- Work to be completed -
Using the records below, filter for lines that contain the string "fewer" and copy them out.

##############################

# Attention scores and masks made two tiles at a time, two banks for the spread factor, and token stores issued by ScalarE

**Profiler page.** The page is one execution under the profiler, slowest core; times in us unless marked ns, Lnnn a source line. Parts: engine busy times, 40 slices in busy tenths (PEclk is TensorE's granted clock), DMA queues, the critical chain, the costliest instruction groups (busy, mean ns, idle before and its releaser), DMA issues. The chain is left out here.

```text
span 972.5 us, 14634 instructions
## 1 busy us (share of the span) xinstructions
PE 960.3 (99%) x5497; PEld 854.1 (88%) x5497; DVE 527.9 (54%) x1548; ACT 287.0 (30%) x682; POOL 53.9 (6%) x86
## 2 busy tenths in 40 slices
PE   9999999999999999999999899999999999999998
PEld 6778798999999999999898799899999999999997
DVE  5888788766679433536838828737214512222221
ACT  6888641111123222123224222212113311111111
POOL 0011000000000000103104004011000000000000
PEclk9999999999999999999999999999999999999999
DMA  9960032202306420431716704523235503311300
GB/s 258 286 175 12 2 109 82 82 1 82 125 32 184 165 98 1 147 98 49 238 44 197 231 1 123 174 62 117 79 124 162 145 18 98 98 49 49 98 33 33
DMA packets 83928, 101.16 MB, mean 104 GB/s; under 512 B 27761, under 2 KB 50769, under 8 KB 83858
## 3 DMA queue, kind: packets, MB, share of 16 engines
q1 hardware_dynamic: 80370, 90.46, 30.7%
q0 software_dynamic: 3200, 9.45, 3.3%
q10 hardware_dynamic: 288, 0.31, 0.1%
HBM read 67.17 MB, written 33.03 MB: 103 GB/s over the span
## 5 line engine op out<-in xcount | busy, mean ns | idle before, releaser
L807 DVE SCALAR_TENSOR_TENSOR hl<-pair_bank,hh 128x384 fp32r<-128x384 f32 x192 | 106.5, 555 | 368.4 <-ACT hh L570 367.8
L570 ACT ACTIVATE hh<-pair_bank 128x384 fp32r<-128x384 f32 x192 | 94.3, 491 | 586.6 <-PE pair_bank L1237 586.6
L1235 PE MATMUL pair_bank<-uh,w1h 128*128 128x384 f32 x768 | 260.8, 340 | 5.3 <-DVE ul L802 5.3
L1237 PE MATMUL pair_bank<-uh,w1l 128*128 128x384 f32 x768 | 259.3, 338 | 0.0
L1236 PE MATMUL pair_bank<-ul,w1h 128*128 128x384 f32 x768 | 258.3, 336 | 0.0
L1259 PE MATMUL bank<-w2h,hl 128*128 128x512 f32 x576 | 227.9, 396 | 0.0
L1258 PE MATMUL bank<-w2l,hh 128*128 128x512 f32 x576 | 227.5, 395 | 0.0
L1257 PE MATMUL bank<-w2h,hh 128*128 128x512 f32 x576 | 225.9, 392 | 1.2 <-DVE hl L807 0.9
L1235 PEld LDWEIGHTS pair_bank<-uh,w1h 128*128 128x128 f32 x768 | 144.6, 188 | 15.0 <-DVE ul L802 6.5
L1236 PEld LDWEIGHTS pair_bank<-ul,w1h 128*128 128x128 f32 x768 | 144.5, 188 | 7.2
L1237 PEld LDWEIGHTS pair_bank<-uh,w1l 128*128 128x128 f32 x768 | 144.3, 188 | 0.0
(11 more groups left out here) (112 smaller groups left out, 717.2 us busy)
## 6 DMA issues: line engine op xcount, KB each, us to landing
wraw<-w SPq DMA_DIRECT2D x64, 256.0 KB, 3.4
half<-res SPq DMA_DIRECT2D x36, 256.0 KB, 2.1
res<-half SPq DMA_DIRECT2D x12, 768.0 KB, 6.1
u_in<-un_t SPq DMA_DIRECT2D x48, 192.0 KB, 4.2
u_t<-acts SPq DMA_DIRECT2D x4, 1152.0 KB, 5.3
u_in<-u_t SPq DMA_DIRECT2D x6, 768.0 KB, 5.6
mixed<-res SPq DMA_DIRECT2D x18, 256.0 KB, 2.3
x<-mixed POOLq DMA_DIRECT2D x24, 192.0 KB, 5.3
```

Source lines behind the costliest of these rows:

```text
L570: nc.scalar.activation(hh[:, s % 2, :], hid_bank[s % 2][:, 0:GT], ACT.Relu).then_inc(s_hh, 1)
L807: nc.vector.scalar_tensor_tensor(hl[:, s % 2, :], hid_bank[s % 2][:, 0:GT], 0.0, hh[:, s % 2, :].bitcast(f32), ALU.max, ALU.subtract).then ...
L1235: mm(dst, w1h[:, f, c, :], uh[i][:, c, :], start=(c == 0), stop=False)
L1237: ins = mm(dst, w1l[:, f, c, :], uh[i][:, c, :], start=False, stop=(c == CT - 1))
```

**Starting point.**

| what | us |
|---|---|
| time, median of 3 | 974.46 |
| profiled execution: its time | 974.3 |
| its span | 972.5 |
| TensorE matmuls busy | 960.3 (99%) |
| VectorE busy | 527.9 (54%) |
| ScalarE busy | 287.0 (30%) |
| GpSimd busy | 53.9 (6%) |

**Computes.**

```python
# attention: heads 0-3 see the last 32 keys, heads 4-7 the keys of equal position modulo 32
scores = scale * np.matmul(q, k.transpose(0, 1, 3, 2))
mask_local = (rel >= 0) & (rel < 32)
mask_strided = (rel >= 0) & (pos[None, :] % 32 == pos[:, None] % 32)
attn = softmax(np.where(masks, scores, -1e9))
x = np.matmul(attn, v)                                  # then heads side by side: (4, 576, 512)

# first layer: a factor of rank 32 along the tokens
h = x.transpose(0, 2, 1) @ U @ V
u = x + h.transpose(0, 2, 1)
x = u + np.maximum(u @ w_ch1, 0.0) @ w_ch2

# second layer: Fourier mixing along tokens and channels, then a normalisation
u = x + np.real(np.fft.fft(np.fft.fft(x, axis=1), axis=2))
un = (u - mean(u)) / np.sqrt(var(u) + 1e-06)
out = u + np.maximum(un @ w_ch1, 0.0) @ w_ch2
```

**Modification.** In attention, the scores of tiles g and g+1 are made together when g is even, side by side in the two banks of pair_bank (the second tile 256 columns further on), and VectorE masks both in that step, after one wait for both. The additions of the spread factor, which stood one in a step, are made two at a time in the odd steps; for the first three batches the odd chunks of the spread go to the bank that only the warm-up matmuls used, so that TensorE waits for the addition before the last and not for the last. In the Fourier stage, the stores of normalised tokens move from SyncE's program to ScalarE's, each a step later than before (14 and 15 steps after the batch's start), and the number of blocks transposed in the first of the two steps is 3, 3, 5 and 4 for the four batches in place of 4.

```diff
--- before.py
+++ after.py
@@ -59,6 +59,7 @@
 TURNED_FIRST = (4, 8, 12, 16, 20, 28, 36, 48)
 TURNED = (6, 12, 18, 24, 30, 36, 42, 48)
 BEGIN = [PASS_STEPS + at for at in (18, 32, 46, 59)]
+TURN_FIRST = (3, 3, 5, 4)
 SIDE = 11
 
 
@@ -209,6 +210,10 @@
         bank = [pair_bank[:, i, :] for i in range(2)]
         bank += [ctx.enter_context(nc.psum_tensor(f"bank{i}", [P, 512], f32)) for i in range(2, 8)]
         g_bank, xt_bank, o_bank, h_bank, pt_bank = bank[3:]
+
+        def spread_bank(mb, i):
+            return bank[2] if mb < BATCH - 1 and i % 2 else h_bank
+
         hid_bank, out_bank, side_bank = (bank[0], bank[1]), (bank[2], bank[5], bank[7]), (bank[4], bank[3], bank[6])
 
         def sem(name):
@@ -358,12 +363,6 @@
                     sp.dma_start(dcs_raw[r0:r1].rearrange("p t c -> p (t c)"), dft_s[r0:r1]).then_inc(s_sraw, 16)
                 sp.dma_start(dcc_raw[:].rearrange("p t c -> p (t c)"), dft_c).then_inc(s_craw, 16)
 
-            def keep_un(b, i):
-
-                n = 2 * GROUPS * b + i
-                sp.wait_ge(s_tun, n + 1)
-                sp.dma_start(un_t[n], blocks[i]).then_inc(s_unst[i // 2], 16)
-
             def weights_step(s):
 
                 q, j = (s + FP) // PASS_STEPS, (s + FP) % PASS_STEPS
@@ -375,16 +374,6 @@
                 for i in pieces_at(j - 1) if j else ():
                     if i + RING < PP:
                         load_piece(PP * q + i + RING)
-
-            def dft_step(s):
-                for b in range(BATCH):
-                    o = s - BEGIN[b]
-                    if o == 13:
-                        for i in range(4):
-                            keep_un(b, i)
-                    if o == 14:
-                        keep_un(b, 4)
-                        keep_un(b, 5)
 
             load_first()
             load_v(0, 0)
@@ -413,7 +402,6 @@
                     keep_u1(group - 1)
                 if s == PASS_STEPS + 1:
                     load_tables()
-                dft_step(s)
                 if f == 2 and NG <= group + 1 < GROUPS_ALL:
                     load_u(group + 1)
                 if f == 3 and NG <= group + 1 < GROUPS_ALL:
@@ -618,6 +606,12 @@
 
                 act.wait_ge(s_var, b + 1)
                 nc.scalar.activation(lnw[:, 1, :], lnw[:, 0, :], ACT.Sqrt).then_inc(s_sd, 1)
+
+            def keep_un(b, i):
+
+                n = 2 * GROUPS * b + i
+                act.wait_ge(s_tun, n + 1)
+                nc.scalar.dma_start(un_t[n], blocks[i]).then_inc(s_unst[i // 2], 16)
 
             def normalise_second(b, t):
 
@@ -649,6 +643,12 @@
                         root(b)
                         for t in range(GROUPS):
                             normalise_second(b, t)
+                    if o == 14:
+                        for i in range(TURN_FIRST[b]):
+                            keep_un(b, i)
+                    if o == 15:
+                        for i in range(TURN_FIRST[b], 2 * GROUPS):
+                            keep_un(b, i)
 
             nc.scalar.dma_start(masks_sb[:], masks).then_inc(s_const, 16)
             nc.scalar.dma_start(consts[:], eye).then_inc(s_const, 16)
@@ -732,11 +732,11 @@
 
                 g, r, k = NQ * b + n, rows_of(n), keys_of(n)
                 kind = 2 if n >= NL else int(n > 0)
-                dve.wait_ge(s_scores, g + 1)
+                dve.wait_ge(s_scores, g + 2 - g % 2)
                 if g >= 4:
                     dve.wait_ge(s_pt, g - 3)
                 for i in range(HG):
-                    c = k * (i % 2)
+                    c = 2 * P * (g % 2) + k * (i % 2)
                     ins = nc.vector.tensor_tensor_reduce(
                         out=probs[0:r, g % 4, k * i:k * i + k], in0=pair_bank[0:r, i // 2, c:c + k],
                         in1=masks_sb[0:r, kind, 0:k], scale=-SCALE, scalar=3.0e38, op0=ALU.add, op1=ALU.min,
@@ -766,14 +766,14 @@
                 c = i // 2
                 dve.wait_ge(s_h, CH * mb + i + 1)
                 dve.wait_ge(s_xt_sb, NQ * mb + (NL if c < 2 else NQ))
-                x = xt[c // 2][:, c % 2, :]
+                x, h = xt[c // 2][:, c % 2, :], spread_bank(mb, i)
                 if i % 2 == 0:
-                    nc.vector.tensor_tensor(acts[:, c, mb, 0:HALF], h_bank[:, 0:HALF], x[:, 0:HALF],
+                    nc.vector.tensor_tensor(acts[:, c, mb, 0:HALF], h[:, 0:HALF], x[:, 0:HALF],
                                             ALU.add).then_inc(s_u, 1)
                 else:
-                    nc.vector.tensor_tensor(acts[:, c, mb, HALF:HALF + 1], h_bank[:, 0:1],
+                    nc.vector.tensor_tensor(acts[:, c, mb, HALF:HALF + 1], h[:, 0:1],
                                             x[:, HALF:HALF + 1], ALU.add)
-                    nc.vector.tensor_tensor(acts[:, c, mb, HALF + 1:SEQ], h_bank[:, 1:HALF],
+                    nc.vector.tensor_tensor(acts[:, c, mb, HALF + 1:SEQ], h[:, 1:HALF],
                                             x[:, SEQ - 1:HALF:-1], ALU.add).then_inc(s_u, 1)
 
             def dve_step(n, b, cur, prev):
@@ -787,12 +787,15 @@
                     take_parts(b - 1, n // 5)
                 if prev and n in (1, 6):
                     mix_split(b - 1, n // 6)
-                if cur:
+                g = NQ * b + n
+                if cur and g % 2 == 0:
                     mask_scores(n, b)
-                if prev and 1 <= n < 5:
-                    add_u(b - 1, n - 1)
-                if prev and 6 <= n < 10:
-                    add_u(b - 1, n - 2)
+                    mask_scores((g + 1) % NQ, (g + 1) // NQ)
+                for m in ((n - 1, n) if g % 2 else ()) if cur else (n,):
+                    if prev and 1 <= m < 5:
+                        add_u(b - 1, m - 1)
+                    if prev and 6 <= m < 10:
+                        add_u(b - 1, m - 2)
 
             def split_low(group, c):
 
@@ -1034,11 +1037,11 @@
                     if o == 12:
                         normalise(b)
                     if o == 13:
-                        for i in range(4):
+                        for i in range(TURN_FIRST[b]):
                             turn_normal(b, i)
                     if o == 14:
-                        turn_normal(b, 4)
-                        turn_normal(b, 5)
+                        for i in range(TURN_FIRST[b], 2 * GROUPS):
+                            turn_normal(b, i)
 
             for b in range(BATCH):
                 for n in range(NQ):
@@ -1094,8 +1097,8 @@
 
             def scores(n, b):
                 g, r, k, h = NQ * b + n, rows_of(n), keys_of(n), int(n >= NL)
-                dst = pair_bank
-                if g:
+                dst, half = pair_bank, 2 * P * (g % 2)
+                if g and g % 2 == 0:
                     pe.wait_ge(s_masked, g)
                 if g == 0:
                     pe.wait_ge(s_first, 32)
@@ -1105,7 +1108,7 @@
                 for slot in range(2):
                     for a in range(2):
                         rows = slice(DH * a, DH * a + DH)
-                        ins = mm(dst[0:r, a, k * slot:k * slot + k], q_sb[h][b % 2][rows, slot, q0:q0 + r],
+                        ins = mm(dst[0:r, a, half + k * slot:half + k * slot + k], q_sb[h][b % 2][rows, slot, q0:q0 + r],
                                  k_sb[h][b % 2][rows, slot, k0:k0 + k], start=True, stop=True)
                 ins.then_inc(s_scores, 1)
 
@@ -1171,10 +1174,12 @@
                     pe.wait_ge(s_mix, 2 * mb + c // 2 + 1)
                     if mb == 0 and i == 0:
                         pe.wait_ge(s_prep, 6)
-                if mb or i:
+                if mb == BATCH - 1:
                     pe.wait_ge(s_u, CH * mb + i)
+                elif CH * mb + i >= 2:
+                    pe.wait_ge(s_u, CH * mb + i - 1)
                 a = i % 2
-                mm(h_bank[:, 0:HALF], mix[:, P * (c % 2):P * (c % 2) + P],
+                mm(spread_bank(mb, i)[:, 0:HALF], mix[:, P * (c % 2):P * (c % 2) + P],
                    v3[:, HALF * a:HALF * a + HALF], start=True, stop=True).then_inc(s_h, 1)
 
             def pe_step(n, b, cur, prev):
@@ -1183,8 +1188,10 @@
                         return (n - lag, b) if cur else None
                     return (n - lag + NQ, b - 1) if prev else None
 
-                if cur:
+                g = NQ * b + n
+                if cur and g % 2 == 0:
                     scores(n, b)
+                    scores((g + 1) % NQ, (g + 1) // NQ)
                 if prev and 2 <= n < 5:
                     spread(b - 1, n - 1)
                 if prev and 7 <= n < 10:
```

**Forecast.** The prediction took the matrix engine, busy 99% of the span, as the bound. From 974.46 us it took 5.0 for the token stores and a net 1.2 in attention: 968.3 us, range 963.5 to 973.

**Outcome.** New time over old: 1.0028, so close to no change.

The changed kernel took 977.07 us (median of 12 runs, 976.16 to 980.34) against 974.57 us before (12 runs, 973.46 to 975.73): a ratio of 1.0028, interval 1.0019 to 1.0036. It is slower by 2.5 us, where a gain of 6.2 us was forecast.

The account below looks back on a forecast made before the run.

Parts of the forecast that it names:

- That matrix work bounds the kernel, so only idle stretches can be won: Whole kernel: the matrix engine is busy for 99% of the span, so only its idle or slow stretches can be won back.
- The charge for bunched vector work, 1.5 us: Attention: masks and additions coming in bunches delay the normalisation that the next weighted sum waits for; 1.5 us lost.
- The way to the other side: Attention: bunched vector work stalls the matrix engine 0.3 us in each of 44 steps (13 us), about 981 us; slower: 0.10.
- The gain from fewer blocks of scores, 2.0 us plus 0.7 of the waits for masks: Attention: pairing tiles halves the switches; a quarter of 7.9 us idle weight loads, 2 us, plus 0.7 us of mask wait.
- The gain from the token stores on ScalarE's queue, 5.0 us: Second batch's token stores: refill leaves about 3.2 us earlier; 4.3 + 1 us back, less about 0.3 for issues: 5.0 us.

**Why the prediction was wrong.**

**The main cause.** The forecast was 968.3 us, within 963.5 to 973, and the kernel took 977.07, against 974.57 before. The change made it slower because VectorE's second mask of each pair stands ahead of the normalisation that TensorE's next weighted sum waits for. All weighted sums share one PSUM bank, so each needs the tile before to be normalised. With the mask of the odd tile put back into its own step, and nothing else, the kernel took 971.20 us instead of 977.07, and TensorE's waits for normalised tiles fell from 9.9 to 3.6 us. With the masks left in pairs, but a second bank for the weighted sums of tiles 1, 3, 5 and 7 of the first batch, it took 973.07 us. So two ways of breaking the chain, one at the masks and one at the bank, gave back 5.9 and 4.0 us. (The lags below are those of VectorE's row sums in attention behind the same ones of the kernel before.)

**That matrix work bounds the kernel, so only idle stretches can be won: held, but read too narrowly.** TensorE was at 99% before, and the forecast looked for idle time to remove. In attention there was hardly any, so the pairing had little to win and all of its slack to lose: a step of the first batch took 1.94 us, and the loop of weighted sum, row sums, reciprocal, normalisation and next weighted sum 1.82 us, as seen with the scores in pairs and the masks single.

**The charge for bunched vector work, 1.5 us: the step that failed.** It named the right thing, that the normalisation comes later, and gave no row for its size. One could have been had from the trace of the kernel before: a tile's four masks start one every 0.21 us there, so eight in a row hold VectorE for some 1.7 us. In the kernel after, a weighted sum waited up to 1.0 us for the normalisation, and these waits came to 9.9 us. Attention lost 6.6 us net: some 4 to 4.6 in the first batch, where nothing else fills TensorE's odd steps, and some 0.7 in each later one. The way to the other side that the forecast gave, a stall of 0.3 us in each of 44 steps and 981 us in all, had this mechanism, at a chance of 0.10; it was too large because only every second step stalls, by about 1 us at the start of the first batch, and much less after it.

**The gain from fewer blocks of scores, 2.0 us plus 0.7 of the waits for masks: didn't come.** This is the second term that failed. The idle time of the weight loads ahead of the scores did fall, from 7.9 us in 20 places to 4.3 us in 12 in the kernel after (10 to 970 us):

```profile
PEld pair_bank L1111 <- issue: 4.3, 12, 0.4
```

##############################

- The completed task -
- The gain from fewer blocks of scores, 2.0 us plus 0.7 of the waits for masks: Attention: pairing tiles halves the switches; a quarter of 7.9 us idle weight loads, 2 us, plus 0.7 us of mask wait.
**The gain from fewer blocks of scores, 2.0 us plus 0.7 of the waits for masks: didn't come.** This is the second term that failed. The idle time of the weight loads ahead of the scores did fall, from 7.9 us in 20 places to 4.3 us in 12 in the kernel after (10 to 970 us):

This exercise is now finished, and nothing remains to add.